[MATERIAL FOR THE TASK Boundary: Start]
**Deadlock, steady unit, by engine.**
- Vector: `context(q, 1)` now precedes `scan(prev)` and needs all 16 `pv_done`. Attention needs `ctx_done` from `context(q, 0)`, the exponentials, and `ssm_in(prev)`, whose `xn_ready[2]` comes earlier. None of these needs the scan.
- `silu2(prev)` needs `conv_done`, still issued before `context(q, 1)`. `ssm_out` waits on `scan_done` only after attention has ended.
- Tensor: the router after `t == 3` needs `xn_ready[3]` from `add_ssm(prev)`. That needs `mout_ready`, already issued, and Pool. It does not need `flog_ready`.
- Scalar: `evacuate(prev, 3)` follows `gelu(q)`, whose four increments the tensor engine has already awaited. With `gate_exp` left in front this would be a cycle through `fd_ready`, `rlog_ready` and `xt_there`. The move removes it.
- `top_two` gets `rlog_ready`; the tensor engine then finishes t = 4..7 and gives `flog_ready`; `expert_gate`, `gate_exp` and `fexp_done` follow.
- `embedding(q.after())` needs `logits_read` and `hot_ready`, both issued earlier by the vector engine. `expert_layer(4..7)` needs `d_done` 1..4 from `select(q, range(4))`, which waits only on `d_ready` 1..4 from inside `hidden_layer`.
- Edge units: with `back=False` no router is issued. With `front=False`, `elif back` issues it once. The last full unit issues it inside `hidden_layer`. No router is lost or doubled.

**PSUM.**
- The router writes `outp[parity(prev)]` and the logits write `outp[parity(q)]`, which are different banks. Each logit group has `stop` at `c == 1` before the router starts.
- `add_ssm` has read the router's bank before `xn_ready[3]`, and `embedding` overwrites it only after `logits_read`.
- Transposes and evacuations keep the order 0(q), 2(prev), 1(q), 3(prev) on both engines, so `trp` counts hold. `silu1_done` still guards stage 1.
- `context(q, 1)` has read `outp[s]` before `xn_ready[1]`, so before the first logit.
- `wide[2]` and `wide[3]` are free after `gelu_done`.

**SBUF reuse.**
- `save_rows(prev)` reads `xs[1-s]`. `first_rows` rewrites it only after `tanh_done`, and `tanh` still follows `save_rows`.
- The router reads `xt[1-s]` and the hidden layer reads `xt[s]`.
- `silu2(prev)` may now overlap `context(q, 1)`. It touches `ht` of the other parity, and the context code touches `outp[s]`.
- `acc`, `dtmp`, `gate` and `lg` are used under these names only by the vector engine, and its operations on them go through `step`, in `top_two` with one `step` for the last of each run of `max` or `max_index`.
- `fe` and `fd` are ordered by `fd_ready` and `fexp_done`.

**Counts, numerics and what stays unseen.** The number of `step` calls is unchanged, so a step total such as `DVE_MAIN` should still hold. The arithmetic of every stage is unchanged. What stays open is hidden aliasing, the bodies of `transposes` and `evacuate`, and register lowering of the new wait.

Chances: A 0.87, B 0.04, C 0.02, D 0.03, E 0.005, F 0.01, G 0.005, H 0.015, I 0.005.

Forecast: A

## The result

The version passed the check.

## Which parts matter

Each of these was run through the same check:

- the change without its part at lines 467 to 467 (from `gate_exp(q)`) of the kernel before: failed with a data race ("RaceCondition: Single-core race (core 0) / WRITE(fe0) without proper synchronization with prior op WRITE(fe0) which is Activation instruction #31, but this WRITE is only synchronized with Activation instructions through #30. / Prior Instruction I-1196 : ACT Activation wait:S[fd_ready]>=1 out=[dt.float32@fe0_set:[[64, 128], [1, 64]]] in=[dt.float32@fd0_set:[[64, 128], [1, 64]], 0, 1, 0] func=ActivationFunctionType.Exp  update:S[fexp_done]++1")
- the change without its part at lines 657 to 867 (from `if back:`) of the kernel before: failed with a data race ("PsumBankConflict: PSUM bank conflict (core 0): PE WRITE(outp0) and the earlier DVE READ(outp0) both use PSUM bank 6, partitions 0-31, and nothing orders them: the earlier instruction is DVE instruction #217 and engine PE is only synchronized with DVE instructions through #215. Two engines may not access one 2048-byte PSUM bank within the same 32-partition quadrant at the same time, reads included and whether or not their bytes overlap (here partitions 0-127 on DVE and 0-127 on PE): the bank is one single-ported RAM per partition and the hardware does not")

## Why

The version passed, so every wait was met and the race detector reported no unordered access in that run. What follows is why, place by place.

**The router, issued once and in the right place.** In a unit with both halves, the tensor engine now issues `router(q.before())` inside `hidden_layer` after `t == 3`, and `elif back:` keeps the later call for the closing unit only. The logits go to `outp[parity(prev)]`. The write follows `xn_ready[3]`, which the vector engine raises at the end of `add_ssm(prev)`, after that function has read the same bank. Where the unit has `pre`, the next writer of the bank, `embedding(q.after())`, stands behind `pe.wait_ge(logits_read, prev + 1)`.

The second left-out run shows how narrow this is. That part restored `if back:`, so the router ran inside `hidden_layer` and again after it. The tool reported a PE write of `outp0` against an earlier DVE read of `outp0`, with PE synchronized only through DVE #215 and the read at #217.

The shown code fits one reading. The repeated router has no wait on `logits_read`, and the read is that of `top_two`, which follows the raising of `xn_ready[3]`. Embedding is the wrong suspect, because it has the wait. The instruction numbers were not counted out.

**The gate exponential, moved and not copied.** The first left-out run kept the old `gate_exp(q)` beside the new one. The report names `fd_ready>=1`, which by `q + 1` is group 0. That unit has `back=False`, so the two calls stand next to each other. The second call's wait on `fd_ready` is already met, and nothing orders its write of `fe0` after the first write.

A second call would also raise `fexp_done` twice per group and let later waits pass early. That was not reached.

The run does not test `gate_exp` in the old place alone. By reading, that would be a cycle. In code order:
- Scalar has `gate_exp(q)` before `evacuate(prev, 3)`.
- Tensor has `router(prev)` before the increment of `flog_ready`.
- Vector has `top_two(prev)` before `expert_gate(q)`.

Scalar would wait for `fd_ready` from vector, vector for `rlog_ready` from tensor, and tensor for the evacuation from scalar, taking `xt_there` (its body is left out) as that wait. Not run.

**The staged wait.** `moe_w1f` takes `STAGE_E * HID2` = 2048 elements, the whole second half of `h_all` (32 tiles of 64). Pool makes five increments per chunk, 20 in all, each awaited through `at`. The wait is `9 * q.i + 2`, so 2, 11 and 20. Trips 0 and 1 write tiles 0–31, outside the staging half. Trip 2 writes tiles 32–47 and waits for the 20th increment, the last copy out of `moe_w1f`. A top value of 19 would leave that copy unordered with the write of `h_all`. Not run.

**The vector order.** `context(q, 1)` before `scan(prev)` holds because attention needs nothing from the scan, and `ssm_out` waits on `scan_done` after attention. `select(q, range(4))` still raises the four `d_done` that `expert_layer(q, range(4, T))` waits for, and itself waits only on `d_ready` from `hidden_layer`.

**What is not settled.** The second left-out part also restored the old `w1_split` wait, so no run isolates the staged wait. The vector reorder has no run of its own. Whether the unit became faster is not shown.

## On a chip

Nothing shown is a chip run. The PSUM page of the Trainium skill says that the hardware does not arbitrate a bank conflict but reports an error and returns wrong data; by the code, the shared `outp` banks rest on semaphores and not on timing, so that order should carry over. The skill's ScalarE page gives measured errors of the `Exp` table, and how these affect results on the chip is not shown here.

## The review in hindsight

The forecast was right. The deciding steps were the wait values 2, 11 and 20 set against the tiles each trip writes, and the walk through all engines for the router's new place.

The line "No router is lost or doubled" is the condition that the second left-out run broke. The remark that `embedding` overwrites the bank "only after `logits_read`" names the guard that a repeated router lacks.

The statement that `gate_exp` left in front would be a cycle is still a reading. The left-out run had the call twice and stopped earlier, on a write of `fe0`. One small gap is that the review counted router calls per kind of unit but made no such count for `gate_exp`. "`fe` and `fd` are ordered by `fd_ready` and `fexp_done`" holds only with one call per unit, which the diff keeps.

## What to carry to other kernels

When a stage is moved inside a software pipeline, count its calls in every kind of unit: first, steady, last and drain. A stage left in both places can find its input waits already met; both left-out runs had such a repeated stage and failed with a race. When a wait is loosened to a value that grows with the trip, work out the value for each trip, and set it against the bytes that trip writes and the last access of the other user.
[MATERIAL FOR THE TASK Boundary: End]
● **WORK INSTRUCTION**
Print exactly the lines above from the one with "## Which parts matter" to the one with "Each of these", including both.

● **YOUR SOLUTION**
## Which parts matter

Each of these was run through the same check:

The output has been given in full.